I wrote a web-based application for a colleague that lets students upload data, run a regression, ponder various outputs and, if they wish, export (download) selected results. In the server script, I created an empty list named "
export". As users generated various outputs, they would be added to the list for possible download (to avoid having to regenerate them at download time). For instance, if the user generated a histogram of the residuals, then the plot would be stored in
export$hist. Similarly, if the user looked at the adjusted R-squared, it would be parked in
export$adjr2.
All was well until, in beta testing, I bumped into a bug involving the p-value for the F test of overall fit (you know, the test where failure to reject the null hypothesis would signal that your model contended for the worst regression model in the history of statistics). Rather than getting a single number between 0 and 1, in one test it printed out as a vector of numbers well outside that range. Huh???
I beat my head against an assortment of flat surfaces before I found the bug. The following chunk of demonstration code sums it up.

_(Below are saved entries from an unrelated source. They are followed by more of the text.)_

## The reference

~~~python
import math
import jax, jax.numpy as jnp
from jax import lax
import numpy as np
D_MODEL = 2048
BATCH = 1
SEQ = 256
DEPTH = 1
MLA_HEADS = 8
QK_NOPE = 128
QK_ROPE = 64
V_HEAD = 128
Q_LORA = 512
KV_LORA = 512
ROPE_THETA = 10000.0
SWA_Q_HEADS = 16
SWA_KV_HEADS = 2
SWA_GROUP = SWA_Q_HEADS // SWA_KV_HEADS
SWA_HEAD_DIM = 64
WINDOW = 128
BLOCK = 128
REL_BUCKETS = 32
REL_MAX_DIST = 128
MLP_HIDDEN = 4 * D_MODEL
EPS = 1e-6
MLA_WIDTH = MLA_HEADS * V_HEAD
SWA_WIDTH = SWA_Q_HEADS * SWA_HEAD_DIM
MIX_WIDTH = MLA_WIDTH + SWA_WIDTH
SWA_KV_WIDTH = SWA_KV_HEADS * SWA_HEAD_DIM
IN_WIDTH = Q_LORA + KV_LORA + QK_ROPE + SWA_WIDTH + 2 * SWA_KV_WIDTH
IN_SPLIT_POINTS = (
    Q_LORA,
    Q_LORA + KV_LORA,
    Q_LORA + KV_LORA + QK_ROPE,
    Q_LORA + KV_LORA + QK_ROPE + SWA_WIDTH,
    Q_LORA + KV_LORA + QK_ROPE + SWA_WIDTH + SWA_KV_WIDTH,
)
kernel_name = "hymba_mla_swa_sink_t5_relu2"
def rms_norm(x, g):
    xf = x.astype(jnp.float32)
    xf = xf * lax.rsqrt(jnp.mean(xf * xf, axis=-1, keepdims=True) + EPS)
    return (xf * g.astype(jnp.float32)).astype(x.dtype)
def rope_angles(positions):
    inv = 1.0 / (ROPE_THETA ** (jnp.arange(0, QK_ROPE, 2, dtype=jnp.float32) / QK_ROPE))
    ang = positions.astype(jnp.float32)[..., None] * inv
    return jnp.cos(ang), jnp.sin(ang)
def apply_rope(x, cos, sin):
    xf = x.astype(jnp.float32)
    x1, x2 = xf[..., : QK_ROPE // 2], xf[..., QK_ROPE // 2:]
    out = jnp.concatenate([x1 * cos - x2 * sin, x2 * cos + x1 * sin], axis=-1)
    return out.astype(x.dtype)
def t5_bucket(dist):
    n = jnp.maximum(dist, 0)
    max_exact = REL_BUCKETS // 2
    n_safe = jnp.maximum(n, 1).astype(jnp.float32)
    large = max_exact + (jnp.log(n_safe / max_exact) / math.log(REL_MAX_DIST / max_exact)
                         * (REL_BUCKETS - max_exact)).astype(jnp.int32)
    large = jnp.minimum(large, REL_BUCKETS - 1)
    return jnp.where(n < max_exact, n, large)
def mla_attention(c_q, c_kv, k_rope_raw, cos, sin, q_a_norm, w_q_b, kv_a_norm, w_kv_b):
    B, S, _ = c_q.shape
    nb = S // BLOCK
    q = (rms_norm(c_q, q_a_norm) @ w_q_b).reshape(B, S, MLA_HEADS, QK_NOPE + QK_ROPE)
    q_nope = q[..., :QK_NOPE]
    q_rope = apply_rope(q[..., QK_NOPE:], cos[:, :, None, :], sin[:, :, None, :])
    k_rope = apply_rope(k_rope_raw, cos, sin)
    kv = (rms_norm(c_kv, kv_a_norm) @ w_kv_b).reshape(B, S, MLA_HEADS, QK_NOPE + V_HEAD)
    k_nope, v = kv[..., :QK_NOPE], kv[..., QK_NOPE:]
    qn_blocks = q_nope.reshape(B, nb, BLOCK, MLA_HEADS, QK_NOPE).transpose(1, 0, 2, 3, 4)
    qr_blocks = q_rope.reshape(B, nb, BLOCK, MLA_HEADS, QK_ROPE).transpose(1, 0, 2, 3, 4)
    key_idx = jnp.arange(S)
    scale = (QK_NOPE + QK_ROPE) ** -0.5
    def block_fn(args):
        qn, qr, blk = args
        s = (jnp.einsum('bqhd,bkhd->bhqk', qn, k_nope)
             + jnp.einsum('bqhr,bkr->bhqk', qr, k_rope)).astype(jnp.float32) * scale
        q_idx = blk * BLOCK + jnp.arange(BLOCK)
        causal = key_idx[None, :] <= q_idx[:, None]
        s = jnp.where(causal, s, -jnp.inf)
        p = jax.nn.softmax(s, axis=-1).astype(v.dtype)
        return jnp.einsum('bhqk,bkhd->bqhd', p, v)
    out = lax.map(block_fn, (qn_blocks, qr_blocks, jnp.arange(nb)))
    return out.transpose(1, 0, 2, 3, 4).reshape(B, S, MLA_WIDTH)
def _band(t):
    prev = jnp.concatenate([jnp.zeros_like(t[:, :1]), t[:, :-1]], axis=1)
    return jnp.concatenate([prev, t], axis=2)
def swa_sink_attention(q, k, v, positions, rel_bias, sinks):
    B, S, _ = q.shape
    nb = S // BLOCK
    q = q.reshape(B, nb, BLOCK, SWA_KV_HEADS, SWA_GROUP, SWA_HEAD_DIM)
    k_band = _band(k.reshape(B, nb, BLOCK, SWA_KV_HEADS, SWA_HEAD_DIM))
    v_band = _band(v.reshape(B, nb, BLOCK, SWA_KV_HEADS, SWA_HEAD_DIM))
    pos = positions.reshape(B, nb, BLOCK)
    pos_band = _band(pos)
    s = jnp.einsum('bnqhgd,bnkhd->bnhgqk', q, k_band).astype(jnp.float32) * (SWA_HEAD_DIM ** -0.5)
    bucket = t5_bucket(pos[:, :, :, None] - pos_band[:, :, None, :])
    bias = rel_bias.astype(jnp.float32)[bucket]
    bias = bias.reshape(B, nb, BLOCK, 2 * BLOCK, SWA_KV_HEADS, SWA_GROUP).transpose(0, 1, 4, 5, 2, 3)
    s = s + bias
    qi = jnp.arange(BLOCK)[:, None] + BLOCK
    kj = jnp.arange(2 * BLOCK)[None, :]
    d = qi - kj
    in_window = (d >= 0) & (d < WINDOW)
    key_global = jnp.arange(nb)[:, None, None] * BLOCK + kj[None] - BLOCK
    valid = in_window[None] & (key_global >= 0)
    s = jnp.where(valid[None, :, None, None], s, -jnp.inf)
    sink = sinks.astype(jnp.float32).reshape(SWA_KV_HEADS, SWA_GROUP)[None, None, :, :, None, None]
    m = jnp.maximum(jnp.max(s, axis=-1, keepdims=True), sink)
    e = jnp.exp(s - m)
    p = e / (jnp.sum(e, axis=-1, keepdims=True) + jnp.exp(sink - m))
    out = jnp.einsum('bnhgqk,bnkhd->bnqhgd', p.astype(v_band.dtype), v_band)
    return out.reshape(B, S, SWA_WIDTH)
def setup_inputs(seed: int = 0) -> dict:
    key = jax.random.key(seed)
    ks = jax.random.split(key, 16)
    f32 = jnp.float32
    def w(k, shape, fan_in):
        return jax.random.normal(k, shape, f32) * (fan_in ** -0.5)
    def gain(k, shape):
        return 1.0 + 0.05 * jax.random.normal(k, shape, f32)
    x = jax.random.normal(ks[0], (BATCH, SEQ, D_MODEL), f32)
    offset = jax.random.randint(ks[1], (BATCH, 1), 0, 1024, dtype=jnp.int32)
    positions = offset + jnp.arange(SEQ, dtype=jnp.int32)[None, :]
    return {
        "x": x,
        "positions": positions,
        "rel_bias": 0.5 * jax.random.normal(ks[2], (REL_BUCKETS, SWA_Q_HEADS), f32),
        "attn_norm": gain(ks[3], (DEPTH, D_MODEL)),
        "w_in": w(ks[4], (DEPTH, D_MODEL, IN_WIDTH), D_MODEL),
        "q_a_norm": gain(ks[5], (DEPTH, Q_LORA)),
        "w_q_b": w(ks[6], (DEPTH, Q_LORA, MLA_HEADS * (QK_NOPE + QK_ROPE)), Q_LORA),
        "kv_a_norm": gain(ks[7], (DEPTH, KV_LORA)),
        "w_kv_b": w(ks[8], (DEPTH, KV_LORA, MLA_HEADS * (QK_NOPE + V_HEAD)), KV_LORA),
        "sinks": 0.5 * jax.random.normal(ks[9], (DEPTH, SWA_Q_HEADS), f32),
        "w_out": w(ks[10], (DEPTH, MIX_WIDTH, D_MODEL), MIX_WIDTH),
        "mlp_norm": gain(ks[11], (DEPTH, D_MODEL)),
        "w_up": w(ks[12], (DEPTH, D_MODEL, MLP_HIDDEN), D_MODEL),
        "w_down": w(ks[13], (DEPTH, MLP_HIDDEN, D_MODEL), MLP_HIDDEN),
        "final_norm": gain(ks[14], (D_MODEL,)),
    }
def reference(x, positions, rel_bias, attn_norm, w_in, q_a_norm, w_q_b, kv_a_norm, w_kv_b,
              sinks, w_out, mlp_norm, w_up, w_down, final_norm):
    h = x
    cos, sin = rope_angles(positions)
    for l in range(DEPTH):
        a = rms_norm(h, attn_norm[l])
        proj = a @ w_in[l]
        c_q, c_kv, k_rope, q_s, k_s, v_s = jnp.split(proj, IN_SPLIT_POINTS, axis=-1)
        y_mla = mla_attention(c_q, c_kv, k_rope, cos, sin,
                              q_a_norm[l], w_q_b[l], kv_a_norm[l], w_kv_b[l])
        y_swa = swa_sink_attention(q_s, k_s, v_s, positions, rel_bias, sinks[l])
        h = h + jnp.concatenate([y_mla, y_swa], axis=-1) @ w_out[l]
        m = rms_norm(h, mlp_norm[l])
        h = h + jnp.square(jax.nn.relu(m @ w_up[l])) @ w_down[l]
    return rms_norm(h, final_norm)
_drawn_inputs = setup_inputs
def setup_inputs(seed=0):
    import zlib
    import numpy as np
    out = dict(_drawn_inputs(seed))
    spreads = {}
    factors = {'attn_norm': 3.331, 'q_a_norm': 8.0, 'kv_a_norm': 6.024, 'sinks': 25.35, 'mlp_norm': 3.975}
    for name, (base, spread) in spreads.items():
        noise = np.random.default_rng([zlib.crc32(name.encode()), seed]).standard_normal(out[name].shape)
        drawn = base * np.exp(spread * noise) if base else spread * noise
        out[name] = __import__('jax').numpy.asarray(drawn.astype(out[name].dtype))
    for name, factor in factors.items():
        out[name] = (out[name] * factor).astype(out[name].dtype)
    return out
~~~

export <- list() # create an empty export list
print(export$f) # result: NULL
export$fitted <- c(2, 3, 1, 7) # (simulated) fitted values
print(export$f) # result: [1] 2 3 1 7
Created by Pretty R at inside-R.org
The intent was to store the p-value of the test of overall fit in
export$f, and the fitted values in
export$fitted. If the user never checked the F test, I wanted
export$f to be null, which would signal the export subroutine to skip it. Instead, the export subroutine autocompleted
export$f (which did not exist) to
export$fitted (which did exist) and spat out the mystery vector. There are multiple ways to avoid the bug, the simplest being to rename
export$f to something like
export$fprob, where "fprob" is not a substring of the name of any other entry of
export.
I do my R coding inside
RStudio, which provides autocompletion
suggestions. Somewhere along the line, I think I came across the fact that the R interpreter autocompletes some things. It never occurred to me that this would happen when a script ran. When running commands interactively, I suppose the autocomplete feature saves some keystrokes. That's not generally an issue when running scripts, so I don't know why autocomplete is not turned off when "sourcing" a script.
At any rate, letting the betting commence on how long it will take me to forget this (and trip over it again).